丛明两脚一支地就将车子停在了道上,他四下里看了看,他恰恰停在了一个十字路口的正中间,他这个人,他的思想现在都停在十字路口上,他不能就这么停下去,他必须作出选择:要不要找组织谈?找谁谈?怎么谈?
夜色迷离,而他的思绪比夜色更迷离……
2
就在丛明迷离不定的第二个夜晚,古城警校发生了一桩学生枪击老师的恶性案件。案子的起因是这样的:毕业班的学生考完试后就在学校里等着发毕业证。
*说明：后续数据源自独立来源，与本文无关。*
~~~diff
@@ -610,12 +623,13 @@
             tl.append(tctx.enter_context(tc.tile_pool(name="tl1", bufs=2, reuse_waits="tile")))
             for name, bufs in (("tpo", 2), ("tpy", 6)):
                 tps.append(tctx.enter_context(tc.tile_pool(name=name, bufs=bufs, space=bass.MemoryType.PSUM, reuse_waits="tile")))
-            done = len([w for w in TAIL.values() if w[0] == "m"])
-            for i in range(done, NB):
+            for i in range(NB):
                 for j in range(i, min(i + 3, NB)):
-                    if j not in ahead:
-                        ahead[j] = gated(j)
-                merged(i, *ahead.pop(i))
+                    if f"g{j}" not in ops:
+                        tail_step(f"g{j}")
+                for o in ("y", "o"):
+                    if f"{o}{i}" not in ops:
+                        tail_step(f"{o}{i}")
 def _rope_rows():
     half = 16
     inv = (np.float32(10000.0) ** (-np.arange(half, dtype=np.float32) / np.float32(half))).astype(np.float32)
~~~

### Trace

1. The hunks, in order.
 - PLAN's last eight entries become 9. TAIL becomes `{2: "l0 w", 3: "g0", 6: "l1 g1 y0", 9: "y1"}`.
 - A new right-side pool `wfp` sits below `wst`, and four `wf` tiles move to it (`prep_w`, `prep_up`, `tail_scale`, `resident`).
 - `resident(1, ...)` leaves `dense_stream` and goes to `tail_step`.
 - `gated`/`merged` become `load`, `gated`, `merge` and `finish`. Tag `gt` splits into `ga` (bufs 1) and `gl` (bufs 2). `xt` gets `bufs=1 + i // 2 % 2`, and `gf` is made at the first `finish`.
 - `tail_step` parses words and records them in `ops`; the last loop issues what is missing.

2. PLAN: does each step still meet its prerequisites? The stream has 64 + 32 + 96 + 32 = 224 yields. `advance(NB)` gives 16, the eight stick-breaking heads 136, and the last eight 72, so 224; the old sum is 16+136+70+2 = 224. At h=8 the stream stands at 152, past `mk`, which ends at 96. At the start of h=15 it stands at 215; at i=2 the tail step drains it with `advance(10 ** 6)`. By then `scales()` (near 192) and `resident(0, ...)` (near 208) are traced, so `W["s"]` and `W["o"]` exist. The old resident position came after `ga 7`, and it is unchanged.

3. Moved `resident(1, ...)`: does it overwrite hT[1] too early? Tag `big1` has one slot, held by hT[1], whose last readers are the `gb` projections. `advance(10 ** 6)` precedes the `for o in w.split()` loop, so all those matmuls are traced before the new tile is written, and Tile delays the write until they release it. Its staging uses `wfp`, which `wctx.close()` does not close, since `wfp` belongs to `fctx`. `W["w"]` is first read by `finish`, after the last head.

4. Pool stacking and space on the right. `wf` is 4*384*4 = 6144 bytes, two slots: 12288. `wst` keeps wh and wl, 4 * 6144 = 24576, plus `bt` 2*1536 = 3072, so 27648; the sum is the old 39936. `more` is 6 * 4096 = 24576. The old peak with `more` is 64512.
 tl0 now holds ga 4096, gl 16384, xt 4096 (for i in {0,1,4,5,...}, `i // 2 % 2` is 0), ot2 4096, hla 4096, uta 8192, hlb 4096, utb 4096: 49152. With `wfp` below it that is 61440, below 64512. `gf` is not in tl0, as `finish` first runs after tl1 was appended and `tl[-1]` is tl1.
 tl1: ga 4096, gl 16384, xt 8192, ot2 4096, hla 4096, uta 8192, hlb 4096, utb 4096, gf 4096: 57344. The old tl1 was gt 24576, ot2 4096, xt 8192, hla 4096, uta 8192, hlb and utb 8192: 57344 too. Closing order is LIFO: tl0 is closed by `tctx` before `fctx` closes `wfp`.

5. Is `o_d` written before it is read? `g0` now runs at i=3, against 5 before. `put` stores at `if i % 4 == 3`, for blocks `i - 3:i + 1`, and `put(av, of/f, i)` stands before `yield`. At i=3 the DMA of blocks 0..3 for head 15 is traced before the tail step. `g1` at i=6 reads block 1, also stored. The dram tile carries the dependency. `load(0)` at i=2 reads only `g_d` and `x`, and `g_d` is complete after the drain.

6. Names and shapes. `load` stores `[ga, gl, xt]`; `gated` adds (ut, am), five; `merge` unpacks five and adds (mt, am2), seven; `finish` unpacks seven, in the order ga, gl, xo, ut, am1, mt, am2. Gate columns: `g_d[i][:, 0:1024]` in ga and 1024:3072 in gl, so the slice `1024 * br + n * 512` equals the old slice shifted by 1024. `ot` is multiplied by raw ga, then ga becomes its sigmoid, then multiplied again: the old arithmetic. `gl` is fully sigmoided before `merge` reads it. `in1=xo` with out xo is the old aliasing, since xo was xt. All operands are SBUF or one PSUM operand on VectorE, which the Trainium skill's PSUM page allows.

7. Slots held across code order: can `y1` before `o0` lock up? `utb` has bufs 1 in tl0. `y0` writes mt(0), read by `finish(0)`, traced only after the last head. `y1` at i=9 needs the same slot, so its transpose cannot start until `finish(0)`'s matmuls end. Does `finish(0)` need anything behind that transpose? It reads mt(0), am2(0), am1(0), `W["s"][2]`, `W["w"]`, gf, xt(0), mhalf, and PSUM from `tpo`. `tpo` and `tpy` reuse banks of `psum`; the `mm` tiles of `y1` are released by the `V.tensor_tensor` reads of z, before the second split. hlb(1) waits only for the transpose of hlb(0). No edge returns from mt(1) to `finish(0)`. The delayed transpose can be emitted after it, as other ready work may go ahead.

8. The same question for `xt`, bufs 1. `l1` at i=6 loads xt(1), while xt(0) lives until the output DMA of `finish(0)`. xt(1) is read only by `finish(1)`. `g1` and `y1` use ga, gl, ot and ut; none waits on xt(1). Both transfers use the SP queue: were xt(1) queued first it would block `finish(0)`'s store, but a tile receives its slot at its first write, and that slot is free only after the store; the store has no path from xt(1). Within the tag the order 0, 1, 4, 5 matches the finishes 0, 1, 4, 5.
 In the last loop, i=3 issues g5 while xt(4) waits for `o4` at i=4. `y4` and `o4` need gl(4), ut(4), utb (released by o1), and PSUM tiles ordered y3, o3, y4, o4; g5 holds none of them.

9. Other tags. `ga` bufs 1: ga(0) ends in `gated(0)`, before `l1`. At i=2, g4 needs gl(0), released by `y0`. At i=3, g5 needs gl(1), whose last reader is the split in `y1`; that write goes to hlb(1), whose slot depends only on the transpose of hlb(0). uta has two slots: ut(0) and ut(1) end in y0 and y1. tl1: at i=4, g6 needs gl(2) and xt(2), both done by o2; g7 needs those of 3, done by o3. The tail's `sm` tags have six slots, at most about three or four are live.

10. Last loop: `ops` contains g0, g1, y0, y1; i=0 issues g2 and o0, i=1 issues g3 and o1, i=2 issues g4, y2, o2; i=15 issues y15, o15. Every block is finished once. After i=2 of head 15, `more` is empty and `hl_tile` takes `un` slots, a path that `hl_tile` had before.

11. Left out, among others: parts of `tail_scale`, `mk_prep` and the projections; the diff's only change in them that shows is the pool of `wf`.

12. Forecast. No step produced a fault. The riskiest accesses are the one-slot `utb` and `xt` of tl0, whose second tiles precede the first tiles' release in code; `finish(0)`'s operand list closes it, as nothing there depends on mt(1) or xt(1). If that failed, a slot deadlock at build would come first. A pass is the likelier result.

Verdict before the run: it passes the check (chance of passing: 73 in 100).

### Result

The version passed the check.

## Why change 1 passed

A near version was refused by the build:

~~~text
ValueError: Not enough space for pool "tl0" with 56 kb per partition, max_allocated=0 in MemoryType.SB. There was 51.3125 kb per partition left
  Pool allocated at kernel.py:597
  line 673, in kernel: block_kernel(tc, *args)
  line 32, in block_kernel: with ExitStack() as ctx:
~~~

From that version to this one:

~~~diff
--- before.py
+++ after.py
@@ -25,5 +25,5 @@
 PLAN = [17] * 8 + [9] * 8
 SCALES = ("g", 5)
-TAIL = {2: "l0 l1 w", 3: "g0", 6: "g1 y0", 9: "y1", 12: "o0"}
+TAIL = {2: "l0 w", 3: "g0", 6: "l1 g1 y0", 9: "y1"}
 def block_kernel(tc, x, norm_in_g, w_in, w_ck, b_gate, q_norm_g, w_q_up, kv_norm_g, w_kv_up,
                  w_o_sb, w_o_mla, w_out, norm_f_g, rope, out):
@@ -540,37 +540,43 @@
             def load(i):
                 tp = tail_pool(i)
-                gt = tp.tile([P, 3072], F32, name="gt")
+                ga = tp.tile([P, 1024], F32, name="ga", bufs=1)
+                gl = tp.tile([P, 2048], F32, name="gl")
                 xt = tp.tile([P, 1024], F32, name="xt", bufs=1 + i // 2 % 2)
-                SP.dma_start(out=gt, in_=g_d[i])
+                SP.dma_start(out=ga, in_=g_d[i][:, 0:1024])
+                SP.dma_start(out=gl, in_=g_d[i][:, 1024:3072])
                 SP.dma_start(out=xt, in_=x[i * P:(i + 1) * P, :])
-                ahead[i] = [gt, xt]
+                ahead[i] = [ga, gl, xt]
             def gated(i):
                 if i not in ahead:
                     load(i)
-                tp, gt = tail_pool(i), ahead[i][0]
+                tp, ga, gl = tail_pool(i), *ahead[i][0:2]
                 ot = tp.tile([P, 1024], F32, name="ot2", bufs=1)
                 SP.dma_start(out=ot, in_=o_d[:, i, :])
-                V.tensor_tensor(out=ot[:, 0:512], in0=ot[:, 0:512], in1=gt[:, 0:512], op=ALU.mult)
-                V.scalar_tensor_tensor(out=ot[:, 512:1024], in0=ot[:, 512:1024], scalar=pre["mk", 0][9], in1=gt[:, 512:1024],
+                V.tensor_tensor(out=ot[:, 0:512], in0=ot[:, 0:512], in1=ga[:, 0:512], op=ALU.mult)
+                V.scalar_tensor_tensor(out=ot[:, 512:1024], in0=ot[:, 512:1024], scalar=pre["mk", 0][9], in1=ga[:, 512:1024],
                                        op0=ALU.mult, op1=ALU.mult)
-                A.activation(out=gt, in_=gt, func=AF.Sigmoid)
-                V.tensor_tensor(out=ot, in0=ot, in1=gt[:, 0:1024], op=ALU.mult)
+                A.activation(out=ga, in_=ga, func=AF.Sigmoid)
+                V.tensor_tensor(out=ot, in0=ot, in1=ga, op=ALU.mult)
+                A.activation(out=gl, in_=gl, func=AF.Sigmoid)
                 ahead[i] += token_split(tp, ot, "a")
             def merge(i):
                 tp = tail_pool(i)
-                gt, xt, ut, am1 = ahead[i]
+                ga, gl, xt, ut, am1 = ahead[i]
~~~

而李男和卢伟闲着没事就偷偷把军体教研室驾驶课用的摩托车给开出去了。本来李男是想开出去给他的商校的同学显摆一下,结果没承想撞一棵大树上把车灯给撞碎了,两个人一看闯了祸就不敢大白天回学校,在外面等着到天黑,又捱到夜里10点多钟学校熄灯的那个钟点才鬼鬼祟祟地回了学校。本想人不知鬼不觉地把摩托车再偷偷放回原处,没想到他们刚刚把车放好,从厕所那边走过一个人来。
那人手里有一个红点一晃一晃的,坏了,李男说,准是乌日升。
乌日升是他们的班主任。为什么说是乌日升呢,因为大家伙都知道乌日升有蹲厕所拉屎抽烟的习惯。李男和卢伟就赶紧把身子紧紧缩在车后面,想等乌日升过去了再出来,谁知乌日升就站在摩托车跟前不走了,他们就知道坏事了。可是他们还想侥幸逃过去,所以就屏住呼吸跟乌日升在暗夜中对峙着,还是乌日升先说话了,乌日升说,还不自己站出来,还等着我亲自动手揪出你们来吗?你手腕上的夜光表一闪一闪的我早就看到你们了!
李男情不自禁地说操,忘了这茬了,他赶紧把夜光表撸下来。又一想撸下来也没用,就乖乖地站起来,一脸看不见的黑糊糊的沮丧。
乌日升又说了,有你们这么不像话的吗?今天发毕业证满校园找你们就是找不到,你们是成心不想毕业吧,把摩托车开哪儿去了,还有点组织纪律性吗?你们这样目无组织目无领导,将来当了警察也给警察脸上抹黑。你们俩回去给我写检查去,不写完别睡觉,写完了给我交办公室去,写不深刻我就不让你们毕业。听见了没有?还不快去,愣在那儿干什么?你们想在这儿站一夜吗?
乌日升气哼哼地说了一大通就走了。剩下李男和卢伟站在那儿,卢伟说走吧,咱俩赶快写检查去,乌日升真不让咱俩毕业不就完了吗。学校每一届都有肄业的,所以,他们认为乌日升的话不是说着玩的,李男说这不是写个检查就能过去的小事,乌日升这人心黑着呢,让他抓住了把柄就没咱俩的好了,我看咱不如把他杀了!这话吓了卢伟一大跳。他说你别瞎说,怎么杀,他又不是一只鸡。